In der Konfirmandenarbeit ist also vieles im Fluss, die nächsten Jahre werden sicher ein weitgehendes Umdenken und Neuerfinden nötig machen. Schon jetzt bröckelt der ehemals garantierte kirchliche Unterrichtsnachmittag, schon jetzt ist das weitere Schrumpfen der Jahrgänge abzusehen, schon jetzt ist es schwierig, den Unterricht noch nahtlos zu gewährleisten.

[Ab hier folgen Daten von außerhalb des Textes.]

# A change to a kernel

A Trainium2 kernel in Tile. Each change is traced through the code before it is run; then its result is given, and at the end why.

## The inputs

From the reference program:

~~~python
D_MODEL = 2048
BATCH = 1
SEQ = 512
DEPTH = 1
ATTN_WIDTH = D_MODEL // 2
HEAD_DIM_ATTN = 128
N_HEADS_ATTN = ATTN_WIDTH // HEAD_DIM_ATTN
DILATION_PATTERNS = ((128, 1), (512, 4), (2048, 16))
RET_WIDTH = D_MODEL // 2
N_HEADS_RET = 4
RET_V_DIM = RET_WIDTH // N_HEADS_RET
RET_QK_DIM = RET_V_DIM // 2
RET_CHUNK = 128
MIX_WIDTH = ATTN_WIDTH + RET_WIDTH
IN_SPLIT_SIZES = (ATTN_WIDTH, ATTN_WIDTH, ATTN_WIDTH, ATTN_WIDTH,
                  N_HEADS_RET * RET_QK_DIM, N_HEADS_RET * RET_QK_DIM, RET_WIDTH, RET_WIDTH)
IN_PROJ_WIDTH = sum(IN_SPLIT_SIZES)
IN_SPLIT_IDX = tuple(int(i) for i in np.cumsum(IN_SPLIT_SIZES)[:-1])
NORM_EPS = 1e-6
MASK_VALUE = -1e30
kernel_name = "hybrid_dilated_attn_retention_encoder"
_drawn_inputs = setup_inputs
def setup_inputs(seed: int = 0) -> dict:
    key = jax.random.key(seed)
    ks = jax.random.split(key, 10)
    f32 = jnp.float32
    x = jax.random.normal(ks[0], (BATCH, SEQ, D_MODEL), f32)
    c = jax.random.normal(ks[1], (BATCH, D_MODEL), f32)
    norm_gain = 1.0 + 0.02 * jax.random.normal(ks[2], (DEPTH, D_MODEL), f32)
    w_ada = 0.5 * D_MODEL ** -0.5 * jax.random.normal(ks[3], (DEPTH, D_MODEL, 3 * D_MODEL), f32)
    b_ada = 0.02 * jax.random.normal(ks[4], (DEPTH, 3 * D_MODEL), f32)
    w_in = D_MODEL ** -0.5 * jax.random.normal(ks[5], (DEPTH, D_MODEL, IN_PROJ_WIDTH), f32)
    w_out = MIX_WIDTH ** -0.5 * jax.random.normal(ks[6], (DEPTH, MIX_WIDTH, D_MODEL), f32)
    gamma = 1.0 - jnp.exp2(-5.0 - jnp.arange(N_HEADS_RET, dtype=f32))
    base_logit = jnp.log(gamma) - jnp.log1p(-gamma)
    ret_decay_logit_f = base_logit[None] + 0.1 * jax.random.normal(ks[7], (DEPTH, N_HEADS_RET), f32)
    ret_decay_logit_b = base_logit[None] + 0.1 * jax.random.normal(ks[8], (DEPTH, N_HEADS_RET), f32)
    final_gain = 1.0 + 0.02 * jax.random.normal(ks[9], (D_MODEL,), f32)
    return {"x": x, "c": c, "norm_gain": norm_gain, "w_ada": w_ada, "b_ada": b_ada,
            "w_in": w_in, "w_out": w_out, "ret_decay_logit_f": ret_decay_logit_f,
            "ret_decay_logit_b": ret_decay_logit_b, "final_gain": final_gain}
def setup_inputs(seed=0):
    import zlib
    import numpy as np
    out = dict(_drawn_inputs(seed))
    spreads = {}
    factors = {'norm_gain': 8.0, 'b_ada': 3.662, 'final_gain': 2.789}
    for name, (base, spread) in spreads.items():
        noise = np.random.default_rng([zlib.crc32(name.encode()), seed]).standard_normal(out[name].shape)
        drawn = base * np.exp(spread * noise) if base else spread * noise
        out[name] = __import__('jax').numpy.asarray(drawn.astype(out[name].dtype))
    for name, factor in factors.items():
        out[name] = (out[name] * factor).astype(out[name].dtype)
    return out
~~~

Die einzige Möglichkeit, das Gewohnte in höherem Grad aufrecht zu erhalten als bisher geplant, ist der Einsatz von engagierten Ehrenamtlichen, die Spaß an der Arbeit mit Jugendlichen und an der Vermittlung von Glaubensinhalten haben. Wenn Sie sich eine Mitarbeit – auch nur phasenweise und/oder sporadisch! – vorstellen können, dann sind wir für jede Meldung dankbar!

Mit freundlichem Gruß

Pfr. Martin Heider

PS: Rückfragen und weitere Informationen sind u.a. möglich am Informations- und Anmeldeabend für die „neuen“ Katechumeneneltern,
Dienstag, 19.7.’11, 18.00h
                im Gemeindehaus. Oder rufen Sie einfach an, wenn es dringender ist oder Sie an diesem Abend verhindert sind.